By electron microscopy, necrotic cells are characterized by overt discontinuities in plasma and organelle membranes, marked dilation of mitochondria with the appearance of large amorphous densities, intracytoplasmic myelin figures, amorphous osmiophilic debris, and aggregates of fluffy material probably representing denatured protein.
Nuclear changes appear in the form of one of three patterns, all due to nonspecific breakdown of DNA. The basophilia of the chromatin may fade (karyolysis), a change that presumably reflects DNase activity.
A second pattern (also seen in apoptotic cell death) is pyknosis, characterized by nuclear shrinkage and increased basophilia. Here the DNA apparently condenses into a solid, shrunken basophilic mass.
In the third pattern, known as karyorrhexis, the pyknotic or partially pyknotic nucleus undergoes fragmentation.
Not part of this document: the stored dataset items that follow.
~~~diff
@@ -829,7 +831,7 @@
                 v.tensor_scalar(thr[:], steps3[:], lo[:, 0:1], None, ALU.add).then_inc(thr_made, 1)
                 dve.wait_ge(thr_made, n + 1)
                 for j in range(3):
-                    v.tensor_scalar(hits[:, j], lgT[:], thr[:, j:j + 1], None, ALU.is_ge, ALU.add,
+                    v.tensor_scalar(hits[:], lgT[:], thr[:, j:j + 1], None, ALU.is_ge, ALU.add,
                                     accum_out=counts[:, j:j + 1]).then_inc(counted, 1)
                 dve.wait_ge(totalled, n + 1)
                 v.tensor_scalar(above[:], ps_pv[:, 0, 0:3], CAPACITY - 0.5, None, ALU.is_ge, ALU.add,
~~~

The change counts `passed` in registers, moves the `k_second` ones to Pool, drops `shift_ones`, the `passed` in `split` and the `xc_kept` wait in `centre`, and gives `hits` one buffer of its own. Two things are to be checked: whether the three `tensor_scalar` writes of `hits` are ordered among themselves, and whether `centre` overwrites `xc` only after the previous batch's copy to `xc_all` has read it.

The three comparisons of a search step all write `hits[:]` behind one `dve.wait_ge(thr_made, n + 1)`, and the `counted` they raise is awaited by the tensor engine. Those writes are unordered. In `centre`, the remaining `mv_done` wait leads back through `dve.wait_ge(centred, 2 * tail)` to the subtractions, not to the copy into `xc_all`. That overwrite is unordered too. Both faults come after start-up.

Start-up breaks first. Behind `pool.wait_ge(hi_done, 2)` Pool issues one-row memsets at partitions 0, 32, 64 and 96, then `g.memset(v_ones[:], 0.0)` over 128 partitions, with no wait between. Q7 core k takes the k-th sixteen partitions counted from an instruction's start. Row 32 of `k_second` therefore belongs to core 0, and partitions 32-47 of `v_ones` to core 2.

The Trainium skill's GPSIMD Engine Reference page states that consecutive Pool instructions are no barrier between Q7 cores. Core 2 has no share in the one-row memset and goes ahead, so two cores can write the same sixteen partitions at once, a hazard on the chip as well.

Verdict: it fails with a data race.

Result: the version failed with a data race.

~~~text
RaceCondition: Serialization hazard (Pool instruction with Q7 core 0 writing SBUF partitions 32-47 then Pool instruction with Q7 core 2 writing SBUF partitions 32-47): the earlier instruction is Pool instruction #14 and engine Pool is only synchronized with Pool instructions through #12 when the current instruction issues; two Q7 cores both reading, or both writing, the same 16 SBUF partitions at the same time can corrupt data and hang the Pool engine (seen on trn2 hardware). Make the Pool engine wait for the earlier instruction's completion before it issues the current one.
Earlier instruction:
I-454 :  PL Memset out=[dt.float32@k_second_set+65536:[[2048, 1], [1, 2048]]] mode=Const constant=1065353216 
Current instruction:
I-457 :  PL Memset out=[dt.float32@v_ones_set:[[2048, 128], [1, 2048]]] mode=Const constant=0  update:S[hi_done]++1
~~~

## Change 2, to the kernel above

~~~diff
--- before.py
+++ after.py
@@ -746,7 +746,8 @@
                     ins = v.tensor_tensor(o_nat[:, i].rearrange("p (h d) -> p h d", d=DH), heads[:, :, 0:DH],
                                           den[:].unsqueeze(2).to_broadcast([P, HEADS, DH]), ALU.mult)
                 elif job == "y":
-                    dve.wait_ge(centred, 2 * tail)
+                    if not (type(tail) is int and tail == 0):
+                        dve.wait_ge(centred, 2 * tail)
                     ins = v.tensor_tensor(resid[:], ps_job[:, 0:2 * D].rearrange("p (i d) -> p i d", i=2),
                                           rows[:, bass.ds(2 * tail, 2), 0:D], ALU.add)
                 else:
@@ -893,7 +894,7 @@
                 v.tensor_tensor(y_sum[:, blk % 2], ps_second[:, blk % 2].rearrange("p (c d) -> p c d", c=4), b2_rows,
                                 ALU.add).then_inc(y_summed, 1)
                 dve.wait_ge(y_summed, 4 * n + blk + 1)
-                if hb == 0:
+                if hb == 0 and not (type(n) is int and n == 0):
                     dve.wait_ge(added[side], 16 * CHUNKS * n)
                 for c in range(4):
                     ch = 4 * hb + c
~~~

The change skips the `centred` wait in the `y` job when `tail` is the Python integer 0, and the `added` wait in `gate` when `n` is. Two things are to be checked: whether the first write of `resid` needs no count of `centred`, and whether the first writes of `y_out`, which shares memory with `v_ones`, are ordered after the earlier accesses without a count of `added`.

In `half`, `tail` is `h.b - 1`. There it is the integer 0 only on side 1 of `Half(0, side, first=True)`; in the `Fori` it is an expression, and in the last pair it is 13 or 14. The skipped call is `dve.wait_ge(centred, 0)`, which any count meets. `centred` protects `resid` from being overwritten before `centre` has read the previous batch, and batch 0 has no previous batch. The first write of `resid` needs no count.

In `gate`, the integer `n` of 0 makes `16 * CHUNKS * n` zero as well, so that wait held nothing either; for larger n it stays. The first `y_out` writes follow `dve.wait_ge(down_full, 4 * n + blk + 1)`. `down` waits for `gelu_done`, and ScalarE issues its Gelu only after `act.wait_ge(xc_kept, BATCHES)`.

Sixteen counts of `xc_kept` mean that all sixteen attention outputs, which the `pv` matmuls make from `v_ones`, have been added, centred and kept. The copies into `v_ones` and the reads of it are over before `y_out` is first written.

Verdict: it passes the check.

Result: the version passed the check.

With the passage of time (a day or two), the nucleus in the necrotic cell totally disappears.
Once the necrotic cells have undergone the early alterations described, the mass of necrotic cells may have several morphologic patterns:
coagulative necrosis (denaturation is the primary pattern)
liquefactive necrosis (dominant enzyme digestion)
caseous necrosis (tissular infection by mycobacterias or fungi)
fat necrosis (cytosteatonecrosis)
Ultimately, in the living patient, most necrotic cells and their debris disappear by a combined process of enzymatic digestion and fragmentation, followed by phagocytosis of the particulate debris by leukocytes. If necrotic cells and cellular debris are not promptly destroyed and reabsorbed, they tend to attract calcium salts and other minerals and to become calcified (post-necrotic calcification or so-called dystrophic calcification).